根据前面分析的ext4_fill_super函数中ext4_iget对文件和目录的i_fop赋值也是不一样的，下面继续分析i_fop：

文件的file_operations

const struct file_operations ext4_file_operations = {
	.llseek		= ext4_llseek, 调整文件读写指针
	.read_iter	= generic_file_read_iter,
	.write_iter	= ext4_file_write_iter,
	.unlocked_ioctl = ext4_ioctl,
#ifdef CONFIG_COMPAT
	.compat_ioctl	= ext4_compat_ioctl, 向设备文件发送ioctl命令
#endif
	.mmap		= ext4_file_mmap, 
	.open		= ext4_file_open,
	.release	= ext4_release_file,
	.fsync		= ext4_sync_file,
	.splice_read	= generic_file_splice_read,
	.splice_write	= iter_file_splice_write,
	.fallocate	= ext4_fallocate,
};

read使用的是通用文件系统读函数generic_file_read_iter，支持IOCB_DIRECT直接读模式和缓存模式，IOCB_DIRECT模式在open文件时传入模式参数，绕过缓存直接对磁盘读写操作；使用缓存模式是do_generic_file_read函数中体现，函数中会检查数据是否已经缓存，如果没有就会预读取，将数据加载入缓存页。

mmap函数把一个文件内容映射到进程的虚拟地址空间中（利用页表），这样可以通过内存指针p[n]来访问文件内容。

open函数打开文件操作，建立相关的内存管理结构，如inode对象。

release函数减少文件的引用计数，当引用计数为0时，会关闭文件对象，同时释放相关的内存管理结构。

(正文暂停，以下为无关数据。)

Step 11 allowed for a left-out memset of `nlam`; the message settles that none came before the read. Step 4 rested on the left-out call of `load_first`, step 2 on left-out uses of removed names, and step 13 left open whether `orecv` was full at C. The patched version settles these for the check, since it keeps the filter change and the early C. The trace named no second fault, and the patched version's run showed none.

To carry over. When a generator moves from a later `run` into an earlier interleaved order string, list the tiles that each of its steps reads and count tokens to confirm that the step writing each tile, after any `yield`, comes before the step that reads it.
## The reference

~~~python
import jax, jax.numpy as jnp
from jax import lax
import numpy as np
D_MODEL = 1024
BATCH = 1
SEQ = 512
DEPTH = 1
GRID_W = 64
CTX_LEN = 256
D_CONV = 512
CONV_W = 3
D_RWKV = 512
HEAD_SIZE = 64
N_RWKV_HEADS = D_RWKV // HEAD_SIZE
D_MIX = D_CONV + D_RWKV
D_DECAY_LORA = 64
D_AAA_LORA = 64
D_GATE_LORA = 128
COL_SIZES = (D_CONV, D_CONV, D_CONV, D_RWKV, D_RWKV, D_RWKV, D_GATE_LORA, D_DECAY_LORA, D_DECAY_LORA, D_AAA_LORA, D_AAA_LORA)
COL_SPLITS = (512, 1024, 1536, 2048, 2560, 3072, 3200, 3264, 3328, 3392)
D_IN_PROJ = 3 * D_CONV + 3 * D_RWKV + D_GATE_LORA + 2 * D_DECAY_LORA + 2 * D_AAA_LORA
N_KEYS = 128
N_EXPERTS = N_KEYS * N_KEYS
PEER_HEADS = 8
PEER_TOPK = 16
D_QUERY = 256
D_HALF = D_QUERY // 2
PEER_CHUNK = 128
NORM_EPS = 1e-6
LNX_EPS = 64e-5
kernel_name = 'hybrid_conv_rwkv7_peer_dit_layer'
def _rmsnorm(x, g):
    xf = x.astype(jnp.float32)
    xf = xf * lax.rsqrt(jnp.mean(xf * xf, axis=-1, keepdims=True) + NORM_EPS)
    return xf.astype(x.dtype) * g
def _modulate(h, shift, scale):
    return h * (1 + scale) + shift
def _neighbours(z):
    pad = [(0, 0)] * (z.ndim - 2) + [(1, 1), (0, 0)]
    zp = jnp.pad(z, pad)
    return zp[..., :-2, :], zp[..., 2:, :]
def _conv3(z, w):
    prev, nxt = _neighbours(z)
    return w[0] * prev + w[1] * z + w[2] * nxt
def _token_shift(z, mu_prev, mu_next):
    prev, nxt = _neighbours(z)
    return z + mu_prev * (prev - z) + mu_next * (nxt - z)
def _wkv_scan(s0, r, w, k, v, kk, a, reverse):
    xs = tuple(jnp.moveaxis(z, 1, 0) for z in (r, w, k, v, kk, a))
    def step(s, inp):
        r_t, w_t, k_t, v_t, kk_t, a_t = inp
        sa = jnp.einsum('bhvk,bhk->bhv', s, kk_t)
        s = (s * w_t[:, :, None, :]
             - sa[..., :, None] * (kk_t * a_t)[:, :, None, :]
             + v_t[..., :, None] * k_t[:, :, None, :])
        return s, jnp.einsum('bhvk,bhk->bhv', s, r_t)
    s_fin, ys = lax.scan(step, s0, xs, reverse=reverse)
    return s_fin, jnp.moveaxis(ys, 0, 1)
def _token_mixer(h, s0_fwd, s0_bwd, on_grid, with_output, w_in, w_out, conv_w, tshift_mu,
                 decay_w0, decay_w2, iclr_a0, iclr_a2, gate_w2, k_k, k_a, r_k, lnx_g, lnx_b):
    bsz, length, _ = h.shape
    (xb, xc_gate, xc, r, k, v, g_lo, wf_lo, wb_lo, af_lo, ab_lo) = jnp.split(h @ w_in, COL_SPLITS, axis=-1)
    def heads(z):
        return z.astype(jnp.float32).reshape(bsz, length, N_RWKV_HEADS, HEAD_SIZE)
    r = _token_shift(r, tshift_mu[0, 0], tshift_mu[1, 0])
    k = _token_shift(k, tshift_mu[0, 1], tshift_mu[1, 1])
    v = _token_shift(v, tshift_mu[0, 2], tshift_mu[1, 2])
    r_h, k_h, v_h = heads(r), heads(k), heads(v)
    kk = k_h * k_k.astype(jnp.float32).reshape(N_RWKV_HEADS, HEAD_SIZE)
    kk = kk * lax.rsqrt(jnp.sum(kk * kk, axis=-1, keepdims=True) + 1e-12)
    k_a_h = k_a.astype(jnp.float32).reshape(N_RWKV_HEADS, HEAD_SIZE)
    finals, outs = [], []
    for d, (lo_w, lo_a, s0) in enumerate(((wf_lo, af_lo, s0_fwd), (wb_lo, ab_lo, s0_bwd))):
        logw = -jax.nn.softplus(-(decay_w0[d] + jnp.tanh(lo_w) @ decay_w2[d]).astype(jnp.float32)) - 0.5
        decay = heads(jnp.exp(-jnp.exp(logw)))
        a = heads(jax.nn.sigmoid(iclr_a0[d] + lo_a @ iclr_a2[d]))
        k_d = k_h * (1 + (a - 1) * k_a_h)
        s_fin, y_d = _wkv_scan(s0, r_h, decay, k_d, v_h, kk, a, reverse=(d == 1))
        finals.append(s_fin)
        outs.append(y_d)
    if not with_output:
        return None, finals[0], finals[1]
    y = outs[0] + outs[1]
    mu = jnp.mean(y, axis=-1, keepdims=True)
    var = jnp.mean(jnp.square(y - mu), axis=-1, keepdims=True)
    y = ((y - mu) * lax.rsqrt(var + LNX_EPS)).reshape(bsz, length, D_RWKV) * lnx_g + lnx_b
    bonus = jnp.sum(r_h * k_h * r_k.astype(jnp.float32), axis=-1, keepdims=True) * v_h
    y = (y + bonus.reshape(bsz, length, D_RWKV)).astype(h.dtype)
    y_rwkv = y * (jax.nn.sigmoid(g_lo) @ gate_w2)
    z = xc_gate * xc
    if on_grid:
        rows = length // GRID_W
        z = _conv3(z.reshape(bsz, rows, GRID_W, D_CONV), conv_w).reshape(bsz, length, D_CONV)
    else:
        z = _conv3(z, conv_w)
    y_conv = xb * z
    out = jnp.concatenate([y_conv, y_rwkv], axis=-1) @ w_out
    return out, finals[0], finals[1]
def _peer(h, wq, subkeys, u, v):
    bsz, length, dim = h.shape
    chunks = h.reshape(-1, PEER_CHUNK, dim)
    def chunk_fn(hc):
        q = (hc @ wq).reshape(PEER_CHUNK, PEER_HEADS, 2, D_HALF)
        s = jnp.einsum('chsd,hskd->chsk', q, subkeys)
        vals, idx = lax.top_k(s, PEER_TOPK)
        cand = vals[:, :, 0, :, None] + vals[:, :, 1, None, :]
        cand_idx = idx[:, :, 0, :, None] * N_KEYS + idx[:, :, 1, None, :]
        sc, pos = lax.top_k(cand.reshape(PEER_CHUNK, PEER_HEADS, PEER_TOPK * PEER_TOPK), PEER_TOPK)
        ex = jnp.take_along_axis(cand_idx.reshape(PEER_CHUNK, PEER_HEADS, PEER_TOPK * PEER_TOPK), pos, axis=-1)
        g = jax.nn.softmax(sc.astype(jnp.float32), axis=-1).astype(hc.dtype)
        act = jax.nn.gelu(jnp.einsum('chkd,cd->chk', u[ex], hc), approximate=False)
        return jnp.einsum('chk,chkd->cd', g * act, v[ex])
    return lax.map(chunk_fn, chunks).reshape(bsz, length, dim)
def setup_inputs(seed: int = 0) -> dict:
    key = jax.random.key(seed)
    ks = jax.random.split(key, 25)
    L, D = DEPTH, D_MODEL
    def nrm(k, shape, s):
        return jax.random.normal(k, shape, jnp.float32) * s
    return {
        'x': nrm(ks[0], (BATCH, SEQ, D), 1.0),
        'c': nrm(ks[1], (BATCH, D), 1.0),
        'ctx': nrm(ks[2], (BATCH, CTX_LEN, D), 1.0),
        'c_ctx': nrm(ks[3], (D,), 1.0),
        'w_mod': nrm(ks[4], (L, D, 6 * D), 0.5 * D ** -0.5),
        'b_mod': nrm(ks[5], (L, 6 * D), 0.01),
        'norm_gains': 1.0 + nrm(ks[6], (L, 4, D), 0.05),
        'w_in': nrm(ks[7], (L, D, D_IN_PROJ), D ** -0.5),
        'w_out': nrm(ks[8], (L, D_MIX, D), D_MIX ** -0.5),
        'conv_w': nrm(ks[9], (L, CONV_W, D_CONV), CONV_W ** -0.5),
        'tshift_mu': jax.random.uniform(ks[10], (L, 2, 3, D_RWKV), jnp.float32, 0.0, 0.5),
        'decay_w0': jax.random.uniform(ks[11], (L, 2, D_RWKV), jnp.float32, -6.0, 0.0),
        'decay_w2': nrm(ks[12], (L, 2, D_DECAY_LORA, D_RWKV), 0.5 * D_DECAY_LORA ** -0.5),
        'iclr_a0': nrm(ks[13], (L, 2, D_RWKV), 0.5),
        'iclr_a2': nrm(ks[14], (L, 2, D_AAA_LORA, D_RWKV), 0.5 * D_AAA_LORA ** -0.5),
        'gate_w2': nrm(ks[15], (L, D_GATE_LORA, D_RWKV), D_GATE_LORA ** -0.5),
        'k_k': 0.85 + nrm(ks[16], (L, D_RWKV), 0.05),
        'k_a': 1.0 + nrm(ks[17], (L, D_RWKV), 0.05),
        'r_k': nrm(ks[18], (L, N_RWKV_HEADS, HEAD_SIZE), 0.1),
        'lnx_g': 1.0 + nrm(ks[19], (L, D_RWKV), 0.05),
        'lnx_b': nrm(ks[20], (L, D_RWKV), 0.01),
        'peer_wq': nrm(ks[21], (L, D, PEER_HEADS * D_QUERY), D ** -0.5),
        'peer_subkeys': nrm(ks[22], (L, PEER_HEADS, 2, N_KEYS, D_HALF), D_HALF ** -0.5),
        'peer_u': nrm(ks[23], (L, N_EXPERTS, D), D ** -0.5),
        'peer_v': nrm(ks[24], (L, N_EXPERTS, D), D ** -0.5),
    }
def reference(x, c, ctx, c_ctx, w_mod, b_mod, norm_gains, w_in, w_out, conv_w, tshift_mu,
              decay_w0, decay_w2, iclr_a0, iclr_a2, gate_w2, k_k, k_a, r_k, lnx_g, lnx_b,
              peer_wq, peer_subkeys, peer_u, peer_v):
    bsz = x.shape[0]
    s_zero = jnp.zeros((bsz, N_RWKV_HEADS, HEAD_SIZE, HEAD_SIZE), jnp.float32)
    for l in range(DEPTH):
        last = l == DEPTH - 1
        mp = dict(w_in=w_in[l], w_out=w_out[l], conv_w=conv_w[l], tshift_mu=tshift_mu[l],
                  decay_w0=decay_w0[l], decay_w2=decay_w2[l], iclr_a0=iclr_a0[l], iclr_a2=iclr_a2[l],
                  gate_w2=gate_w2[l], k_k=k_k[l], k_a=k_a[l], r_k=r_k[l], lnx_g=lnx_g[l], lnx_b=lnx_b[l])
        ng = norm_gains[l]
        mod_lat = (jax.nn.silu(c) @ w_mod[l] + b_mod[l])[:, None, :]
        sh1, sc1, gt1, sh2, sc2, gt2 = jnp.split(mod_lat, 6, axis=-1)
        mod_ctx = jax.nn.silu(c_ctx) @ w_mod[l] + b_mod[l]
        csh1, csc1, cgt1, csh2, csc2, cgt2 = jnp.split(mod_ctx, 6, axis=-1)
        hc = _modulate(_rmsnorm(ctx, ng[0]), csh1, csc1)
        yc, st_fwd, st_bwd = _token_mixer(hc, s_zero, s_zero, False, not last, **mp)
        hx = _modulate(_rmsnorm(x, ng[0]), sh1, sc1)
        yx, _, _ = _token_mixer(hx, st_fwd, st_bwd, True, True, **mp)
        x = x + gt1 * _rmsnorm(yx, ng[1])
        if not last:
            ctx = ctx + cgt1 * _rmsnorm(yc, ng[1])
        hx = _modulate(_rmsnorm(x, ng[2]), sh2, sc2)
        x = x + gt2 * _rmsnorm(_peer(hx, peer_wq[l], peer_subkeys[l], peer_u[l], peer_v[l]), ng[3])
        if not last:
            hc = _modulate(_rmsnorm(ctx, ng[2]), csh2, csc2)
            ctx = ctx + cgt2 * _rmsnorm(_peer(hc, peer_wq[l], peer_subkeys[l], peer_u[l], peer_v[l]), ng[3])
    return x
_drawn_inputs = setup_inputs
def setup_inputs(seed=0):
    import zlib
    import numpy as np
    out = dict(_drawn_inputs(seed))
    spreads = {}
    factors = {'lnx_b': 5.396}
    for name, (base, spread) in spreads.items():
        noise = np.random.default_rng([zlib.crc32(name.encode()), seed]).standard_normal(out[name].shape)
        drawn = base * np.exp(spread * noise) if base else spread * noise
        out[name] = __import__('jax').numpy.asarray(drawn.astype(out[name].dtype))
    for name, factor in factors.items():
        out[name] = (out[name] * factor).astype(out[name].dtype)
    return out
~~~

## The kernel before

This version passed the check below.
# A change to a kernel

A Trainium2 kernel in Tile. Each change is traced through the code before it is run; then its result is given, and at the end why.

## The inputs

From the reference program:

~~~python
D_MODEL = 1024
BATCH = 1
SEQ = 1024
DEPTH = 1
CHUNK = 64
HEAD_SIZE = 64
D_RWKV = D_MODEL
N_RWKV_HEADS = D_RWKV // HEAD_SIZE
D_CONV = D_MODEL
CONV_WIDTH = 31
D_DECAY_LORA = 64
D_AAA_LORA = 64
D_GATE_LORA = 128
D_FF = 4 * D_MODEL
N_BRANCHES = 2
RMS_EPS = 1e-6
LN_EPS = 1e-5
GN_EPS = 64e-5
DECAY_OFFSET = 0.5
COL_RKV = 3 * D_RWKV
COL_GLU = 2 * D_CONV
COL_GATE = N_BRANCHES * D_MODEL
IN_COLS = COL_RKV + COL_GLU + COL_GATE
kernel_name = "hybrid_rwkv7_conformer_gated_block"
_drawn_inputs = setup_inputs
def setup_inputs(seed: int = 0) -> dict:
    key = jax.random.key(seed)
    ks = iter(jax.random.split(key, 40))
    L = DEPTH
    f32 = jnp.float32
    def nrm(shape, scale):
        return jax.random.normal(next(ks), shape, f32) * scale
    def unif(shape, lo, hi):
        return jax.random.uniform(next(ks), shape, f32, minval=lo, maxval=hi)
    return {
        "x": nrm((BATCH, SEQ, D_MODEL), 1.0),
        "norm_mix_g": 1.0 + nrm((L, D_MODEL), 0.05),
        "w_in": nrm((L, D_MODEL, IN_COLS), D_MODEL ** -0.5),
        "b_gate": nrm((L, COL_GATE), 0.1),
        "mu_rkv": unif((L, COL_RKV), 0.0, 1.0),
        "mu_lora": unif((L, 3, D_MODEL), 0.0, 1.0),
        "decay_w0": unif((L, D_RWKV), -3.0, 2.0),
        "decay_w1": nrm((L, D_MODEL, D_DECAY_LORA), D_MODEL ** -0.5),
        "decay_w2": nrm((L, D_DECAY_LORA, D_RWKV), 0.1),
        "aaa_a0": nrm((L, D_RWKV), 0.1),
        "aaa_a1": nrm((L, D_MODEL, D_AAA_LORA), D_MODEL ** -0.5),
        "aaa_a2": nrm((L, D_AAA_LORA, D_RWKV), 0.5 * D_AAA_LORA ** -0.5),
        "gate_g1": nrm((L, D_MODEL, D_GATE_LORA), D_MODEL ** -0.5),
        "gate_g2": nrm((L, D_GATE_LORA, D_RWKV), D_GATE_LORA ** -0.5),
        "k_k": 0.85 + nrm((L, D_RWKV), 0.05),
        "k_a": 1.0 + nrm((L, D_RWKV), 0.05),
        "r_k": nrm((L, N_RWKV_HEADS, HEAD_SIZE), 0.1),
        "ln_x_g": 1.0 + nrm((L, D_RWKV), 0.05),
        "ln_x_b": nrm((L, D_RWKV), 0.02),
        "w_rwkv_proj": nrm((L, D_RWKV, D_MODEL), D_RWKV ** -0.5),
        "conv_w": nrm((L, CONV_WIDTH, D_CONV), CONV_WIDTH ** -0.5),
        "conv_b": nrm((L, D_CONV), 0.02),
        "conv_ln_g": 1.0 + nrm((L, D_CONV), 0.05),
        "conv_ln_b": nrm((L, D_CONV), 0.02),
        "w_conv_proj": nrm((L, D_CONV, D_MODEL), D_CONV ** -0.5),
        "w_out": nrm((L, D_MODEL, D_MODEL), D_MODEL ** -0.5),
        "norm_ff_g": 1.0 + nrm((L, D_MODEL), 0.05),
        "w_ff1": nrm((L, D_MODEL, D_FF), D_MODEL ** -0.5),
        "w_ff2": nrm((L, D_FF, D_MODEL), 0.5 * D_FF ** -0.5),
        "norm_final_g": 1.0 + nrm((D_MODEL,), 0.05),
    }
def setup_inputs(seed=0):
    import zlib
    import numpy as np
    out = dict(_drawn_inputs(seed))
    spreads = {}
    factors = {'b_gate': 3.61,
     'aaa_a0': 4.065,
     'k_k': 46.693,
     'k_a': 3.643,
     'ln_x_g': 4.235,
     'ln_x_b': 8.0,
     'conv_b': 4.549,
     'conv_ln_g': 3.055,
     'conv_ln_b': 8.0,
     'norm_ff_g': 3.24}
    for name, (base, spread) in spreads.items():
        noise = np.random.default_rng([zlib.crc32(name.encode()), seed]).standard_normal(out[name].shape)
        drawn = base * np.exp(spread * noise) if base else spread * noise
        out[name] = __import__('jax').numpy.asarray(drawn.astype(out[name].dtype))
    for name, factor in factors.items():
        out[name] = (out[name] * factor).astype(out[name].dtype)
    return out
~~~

fsync函数把内存中文件内容数据写入磁盘，splice_read/write用于管道操作。

目录的dir_operations

const struct file_operations ext4_dir_operations = {
	.llseek		= ext4_dir_llseek,
	.read		= generic_read_dir,
	.iterate	= ext4_readdir,
	.unlocked_ioctl = ext4_ioctl,
#ifdef CONFIG_COMPAT
	.compat_ioctl	= ext4_compat_ioctl,
#endif
	.fsync		= ext4_sync_file,
	.release	= ext4_release_dir,
};

read是一个空函数，为啥呢？

iterate是readdir函数，从目录的数据块中把目录项读出来，目录项direntry数据块中保存了目录下存储的文件名信息等。